Leukocyte profiles differ between type 1 and type 2 diabetes and are associated with metabolic phenotypes: results from the German Diabetes Study (GDS).

Diabetes Care

Institute for Clinical Diabetology, German Diabetes Center, Leibniz Center for Diabetes Research at Heinrich-Heine University, Düsseldorf, GermanyGerman Center for Diabetes Research, Partner Düsseldorf, Düsseldorf, GermanyDepartment of Endocrinology and Diabetology, University Clinics Düsseldorf, Heinrich-Heine University, Düsseldorf, Germany

Published: August 2014

Objective: Altered immune reactivity precedes and accompanies type 1 and type 2 diabetes. We hypothesized that the metabolic phenotype relates to the systemic cellular immune status.

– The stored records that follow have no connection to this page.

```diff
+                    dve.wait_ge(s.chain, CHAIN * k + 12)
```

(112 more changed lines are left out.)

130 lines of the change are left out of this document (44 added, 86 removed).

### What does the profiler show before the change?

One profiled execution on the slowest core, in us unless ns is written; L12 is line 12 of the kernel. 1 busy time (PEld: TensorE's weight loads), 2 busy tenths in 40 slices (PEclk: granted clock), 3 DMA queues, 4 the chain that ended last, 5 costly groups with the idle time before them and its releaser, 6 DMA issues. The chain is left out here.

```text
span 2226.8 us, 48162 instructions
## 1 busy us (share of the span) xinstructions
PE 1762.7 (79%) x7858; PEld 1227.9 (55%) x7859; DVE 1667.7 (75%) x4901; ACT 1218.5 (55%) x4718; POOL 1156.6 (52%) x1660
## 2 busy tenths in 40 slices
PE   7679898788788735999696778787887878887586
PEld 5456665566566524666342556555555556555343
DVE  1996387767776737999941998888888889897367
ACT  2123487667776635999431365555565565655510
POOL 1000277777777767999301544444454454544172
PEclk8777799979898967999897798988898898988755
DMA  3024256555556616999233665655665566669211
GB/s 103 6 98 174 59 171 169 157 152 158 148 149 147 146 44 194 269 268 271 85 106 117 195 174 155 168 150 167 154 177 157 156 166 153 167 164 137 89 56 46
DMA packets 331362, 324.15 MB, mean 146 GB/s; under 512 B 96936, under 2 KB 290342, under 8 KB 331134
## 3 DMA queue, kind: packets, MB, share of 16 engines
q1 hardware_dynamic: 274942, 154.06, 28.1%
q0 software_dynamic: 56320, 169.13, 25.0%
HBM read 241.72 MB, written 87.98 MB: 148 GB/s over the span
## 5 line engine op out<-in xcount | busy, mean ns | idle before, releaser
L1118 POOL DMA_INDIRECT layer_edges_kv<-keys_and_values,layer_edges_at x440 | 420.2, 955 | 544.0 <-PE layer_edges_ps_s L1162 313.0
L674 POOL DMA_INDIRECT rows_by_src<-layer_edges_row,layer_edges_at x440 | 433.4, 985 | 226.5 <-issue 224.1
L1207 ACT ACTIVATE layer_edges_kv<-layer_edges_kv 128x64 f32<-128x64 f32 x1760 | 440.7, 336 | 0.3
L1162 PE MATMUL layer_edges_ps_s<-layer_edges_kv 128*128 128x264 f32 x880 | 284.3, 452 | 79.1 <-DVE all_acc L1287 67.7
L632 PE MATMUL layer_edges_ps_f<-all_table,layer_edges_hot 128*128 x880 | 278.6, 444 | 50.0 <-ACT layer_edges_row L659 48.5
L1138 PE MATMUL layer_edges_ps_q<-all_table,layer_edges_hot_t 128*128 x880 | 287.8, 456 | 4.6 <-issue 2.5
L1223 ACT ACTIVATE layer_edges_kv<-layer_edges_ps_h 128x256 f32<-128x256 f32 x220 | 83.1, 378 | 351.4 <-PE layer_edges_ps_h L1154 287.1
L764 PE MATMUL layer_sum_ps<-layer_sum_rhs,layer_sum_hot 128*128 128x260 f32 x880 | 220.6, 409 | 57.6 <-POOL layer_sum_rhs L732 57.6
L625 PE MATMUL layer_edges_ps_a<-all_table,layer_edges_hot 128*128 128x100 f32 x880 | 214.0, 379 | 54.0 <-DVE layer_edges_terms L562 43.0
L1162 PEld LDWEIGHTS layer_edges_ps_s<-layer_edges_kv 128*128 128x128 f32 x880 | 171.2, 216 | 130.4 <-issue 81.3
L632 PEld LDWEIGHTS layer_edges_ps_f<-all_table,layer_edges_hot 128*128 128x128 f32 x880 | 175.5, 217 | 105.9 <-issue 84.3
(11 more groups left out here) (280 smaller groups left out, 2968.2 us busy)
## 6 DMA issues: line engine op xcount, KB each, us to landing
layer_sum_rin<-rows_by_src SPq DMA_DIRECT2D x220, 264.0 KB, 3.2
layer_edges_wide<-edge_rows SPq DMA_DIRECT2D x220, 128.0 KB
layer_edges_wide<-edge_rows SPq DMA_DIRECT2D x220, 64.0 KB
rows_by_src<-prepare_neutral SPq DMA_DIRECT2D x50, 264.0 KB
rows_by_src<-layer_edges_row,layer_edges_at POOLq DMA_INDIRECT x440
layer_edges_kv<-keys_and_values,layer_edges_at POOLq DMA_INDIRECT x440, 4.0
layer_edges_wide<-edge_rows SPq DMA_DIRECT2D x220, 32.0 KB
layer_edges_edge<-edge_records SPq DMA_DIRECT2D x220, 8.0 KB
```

Research Design And Methods: A total of 194 metabolically well-controlled patients with type 1 diabetes (n = 62, mean diabetes duration 1.29 years) or type 2 diabetes (n = 132, 1.98 years) and 60 normoglycemic persons underwent blood sampling for automated white blood cell counting (WBC) and flow cytometry. Whole-body insulin sensitivity was measured with hyperinsulinemic-euglycemic clamp tests.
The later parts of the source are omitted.